1997 was a good year for international drug-control efforts, particularly in the Western Hemisphere. Appreciable gains were made in crop reduction, in interdiction, in weakening trafficking syndicates, strengthening law enforcement, and in targeting drug money laundering. The year's best news came from Peru, for years the world's largest coca growing country. Three-plus years of joint efforts by U.S., Peruvian, and Colombian forces to choke off the "air bridge" that carries Peruvian cocaine base to Colombia for processing paid off handsomely. The operation simultaneously deprived Colombian trafficking organizations of critical basic materials and drove down the price of coca leaf in Peru below the break-even point. Disillusioned Peruvian growers abandoned fields to take advantage of alternative development opportunities. As a result of the exodus, in 1997 Peruvian coca cultivation dropped 27 percent, an extraordinary decline that occurred on top of last year's 18 percent reduction (1. Security Problems in Latin America).

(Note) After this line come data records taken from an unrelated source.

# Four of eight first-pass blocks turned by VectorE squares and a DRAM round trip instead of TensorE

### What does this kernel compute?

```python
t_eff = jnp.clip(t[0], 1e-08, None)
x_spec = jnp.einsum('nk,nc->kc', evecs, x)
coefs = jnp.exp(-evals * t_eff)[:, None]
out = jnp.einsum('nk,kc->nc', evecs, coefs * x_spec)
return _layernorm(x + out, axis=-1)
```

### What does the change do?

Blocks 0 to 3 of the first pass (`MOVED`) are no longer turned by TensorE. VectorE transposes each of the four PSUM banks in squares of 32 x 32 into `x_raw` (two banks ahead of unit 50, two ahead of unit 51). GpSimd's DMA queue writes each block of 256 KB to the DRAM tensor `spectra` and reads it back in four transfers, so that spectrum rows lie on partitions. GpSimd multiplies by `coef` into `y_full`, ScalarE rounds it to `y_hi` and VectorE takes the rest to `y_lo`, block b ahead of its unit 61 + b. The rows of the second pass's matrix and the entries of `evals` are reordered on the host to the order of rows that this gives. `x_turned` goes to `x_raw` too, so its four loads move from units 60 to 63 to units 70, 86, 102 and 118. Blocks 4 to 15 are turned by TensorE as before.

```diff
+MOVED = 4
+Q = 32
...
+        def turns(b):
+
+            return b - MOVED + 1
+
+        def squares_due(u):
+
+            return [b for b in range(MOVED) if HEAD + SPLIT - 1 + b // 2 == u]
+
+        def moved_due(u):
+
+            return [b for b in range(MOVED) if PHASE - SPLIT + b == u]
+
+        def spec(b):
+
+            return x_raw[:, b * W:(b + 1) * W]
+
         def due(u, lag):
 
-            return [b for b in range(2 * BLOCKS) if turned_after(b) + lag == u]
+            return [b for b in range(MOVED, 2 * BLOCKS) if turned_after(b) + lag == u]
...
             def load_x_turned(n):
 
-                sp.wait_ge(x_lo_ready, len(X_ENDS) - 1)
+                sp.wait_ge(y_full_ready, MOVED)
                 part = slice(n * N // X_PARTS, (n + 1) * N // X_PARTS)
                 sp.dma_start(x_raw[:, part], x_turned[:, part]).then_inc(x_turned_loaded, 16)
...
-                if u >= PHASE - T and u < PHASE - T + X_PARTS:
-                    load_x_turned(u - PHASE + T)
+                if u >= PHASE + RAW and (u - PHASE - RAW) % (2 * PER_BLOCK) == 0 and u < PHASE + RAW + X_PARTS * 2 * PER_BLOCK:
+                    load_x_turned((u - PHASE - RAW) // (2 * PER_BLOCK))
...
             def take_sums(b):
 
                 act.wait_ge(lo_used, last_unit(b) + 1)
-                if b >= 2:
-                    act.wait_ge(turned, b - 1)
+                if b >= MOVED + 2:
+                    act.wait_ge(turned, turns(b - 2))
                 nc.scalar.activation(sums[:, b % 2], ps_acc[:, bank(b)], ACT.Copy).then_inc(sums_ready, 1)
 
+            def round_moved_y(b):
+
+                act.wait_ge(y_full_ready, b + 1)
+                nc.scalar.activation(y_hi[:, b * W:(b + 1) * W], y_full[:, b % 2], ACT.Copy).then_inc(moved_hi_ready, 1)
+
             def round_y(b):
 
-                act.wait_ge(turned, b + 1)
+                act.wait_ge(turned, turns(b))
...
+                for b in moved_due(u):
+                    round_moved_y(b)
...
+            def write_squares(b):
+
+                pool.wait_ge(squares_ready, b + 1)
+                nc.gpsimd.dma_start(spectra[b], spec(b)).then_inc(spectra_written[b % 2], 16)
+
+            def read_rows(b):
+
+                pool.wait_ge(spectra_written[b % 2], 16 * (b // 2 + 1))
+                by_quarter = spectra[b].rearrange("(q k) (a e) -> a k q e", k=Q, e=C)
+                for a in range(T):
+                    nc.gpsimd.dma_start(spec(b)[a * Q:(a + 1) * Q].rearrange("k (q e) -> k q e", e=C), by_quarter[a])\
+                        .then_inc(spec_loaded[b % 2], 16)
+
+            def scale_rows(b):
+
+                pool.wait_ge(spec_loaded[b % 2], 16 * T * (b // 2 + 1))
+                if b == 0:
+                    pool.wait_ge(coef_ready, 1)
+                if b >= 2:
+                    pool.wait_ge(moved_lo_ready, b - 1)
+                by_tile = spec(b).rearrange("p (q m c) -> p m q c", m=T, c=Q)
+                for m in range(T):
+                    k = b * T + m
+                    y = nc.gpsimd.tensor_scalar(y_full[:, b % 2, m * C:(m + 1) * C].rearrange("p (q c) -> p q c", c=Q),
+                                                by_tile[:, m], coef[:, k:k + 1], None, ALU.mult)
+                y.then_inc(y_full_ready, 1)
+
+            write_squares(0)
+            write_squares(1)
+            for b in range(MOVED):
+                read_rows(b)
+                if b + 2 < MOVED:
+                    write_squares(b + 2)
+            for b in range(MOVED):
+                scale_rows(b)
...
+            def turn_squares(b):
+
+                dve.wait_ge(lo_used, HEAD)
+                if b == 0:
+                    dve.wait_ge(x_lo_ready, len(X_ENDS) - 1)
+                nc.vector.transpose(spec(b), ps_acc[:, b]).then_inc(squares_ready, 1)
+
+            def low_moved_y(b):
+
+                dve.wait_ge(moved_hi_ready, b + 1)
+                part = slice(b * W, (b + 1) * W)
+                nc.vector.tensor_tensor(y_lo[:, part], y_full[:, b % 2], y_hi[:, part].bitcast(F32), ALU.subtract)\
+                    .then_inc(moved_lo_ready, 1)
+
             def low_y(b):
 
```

The U.S. estimates that Peru now cultivates 68,800 hectares of coca, just slightly more than half of the estimated 129,100 hectares identified in the peak year of 1992. Bolivia's 1997 coca crop was also the smallest in ten years; a result of its government's determination to confront the drug trade. (1. Security Problems in Latin America). Colombia was a different story, since successful coca control operations also spurred new planting. Colombian traffickers accelerated their campaign to plant new coca outside the traditional growing areas, both to offset heavy losses from government eradication missions and to replace cocaine supplies cut off by the "air bridge" denial.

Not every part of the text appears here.